“我的命,什么时候由得了我自己?”
江寻扯了扯嘴角,那抹笑里,是无尽的苍凉和自嘲。
“将军,你和我,从被赐婚的那一刻起,就已经同在一条船上了。这船要是翻了,谁也活不了。”
卫青死死地盯着他。
他想反驳,想骂他疯子,想揪着他的领子,问他脑子里到底在想些什么。
可看着那双眼睛,那双清冷又决绝的眼睛,他一个字都骂不出来。
他只觉得,自己的心,像是被一只无形的手,狠狠攥住了。
又闷,又疼。
许久。
卫青才从牙缝里,挤出三个字。
“老子不同意。”
他的声音,属于镇国大将军,不容反驳。
“要当诱饵,也是老子来当。

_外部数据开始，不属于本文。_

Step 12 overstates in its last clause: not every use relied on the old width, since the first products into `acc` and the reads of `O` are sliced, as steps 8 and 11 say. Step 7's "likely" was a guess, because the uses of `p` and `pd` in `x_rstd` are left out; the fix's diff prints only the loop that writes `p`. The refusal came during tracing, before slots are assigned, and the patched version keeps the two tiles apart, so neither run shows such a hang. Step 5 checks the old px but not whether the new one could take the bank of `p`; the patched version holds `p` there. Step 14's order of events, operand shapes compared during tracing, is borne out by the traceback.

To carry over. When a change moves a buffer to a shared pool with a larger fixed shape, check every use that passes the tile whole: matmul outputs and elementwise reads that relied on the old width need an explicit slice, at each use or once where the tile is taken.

”
他往前一步,高大的阴影将江寻完全笼罩。
“你这副身子骨,不够那些杂碎塞牙缝的。”
“你?”江寻挑眉,“将军忘了,这盘棋,是我在下。你是执刀人,不是送死的卒子。”
“去你娘的执刀人!”
卫青彻底被他激怒了,一把抓住他的手腕。
“江寻,你给老子听清楚了!你的命是我的!我说你不能死,你就不能死!”
江寻的手腕,被他捏得生疼。
可他没有挣扎。
他只是抬着头,迎着卫青那双喷火的眼睛,忽然,笑了。
那不是冷笑,也不是嘲笑。
而是一个,极浅的,带着几分无奈,又带着几分说不清道不明意味的,真实的笑。
“卫青,”他轻轻地喊他的名字,“你这是……在关心我吗?”
卫青的身体,猛地一僵。
他看着江寻唇边那抹促狭的笑意,看着他眼里那点狡黠的光,感觉自己的脸,瞬间烧了起来。
操。
他被这酸丁,绕进去了。
卫青像是被烫到一样,猛地松开手,后退一步,眼神躲闪,语气却更加凶狠。
“谁他娘的关心你!老子是怕你死了,脏了我的马车!”
丢下这句色厉内荏的话,卫青再也待不下去,转身几乎是同手同脚地,落荒而逃。
看着那狼狈逃窜的背影,江寻脸上的笑意,慢慢敛去。
他低下头,看着自己被捏出红痕的手腕。
那里,仿佛还残留着,属于另一个人的,滚烫的温度。
和那一下又一下,怎么也挥之不去的,蛮横的心跳。
他的命是我的!
夜风灌入,吹得烛火狂舞。
他走了。
江寻站在原地,垂眸看着自己发红的手腕。
那块皮肤上,仿佛还烙着卫青掌心的温度,滚烫,粗糙,带着不容拒绝的力道。
还有那一声声,隔着胸膛传来的,野蛮的心跳。
乱了。
一切都乱了。
江寻闭上眼,将那股陌生的,几乎要将他理智焚烧殆尽的燥热,强行压了下去。
他从不是个会被情绪左右的人。
可卫青这个莽夫,却像一颗投进他死水般心湖的巨石,一次又一次,搅起他从未预料过的波澜。